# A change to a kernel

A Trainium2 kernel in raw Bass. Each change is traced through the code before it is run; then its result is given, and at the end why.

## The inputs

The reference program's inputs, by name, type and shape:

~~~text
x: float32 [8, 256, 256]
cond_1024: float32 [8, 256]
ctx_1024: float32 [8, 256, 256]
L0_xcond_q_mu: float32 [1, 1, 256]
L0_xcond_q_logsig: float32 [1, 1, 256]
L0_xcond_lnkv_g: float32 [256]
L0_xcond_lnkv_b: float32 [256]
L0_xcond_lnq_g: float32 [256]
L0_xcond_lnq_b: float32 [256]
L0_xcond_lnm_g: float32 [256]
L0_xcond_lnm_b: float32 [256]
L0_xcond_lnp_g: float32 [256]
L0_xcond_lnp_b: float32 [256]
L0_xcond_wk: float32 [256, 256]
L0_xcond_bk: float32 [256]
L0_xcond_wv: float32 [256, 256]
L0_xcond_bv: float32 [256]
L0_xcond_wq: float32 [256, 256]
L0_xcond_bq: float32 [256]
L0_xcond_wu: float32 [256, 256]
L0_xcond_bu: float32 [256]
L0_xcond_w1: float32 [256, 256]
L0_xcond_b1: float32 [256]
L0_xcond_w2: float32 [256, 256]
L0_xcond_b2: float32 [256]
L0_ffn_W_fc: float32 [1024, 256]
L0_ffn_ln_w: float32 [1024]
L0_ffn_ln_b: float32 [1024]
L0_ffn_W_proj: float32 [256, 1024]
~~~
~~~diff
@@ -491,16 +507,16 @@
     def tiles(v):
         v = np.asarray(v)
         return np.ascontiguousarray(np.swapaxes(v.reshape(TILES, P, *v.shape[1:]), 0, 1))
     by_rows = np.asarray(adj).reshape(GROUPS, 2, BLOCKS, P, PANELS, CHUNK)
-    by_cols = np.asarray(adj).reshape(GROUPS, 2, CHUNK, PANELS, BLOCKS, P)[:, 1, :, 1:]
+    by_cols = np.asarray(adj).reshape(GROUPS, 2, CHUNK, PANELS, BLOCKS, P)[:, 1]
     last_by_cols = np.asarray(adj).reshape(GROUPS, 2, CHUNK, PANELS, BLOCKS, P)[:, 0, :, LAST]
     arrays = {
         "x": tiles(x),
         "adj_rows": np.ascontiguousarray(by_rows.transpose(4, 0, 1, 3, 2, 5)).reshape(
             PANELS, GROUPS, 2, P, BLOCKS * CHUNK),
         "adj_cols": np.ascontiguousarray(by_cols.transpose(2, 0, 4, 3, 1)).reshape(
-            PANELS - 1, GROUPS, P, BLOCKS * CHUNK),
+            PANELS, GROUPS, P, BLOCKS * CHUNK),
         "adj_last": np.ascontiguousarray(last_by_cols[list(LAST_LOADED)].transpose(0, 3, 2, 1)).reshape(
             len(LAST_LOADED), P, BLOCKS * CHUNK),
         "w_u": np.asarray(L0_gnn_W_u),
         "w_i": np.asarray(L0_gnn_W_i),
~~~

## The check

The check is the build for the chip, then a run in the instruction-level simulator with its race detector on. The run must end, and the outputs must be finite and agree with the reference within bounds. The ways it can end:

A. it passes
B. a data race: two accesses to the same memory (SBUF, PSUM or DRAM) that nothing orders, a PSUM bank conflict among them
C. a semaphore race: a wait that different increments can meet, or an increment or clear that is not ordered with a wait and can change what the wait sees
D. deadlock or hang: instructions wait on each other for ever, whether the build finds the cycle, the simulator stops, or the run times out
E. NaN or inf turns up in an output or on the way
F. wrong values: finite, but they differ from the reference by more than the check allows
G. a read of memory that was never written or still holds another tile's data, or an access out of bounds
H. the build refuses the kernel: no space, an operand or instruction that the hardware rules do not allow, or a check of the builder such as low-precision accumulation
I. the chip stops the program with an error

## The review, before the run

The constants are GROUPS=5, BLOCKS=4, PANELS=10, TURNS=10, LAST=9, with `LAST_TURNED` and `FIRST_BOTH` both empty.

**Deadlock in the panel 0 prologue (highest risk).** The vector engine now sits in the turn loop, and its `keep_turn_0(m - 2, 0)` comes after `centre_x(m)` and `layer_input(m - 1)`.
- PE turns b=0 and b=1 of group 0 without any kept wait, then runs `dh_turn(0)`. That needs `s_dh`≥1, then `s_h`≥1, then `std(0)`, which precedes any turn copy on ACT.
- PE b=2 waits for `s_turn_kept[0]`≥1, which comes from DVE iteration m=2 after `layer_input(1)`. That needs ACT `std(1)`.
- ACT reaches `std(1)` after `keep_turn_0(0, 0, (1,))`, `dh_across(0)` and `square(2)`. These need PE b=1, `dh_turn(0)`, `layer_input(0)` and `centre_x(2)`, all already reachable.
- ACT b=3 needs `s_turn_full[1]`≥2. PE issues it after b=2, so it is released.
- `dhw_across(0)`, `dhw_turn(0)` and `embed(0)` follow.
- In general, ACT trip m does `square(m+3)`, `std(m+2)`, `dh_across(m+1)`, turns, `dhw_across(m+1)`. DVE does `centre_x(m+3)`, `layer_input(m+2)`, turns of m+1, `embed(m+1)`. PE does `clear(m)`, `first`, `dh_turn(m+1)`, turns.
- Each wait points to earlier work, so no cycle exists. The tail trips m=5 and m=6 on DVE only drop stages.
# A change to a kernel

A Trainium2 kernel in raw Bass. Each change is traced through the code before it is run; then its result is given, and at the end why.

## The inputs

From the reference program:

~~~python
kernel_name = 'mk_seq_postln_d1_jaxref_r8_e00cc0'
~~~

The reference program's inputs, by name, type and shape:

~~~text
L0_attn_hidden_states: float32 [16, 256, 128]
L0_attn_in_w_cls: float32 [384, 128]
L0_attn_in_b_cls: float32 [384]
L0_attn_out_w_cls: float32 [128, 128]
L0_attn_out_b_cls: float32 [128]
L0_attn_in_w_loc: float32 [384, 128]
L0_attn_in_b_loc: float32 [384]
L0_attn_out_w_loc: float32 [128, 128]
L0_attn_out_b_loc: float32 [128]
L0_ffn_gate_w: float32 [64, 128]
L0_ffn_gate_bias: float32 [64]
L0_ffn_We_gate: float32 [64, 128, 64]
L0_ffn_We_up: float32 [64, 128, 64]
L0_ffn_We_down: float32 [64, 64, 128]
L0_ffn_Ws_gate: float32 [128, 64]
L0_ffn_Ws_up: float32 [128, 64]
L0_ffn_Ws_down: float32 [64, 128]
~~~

● What to do
When a line in the data contains the string "program", copy that line.

● Written response
The reference program's inputs, by name, type and shape:
I. the chip stops the program with an error
From the reference program:
The reference program's inputs, by name, type and shape:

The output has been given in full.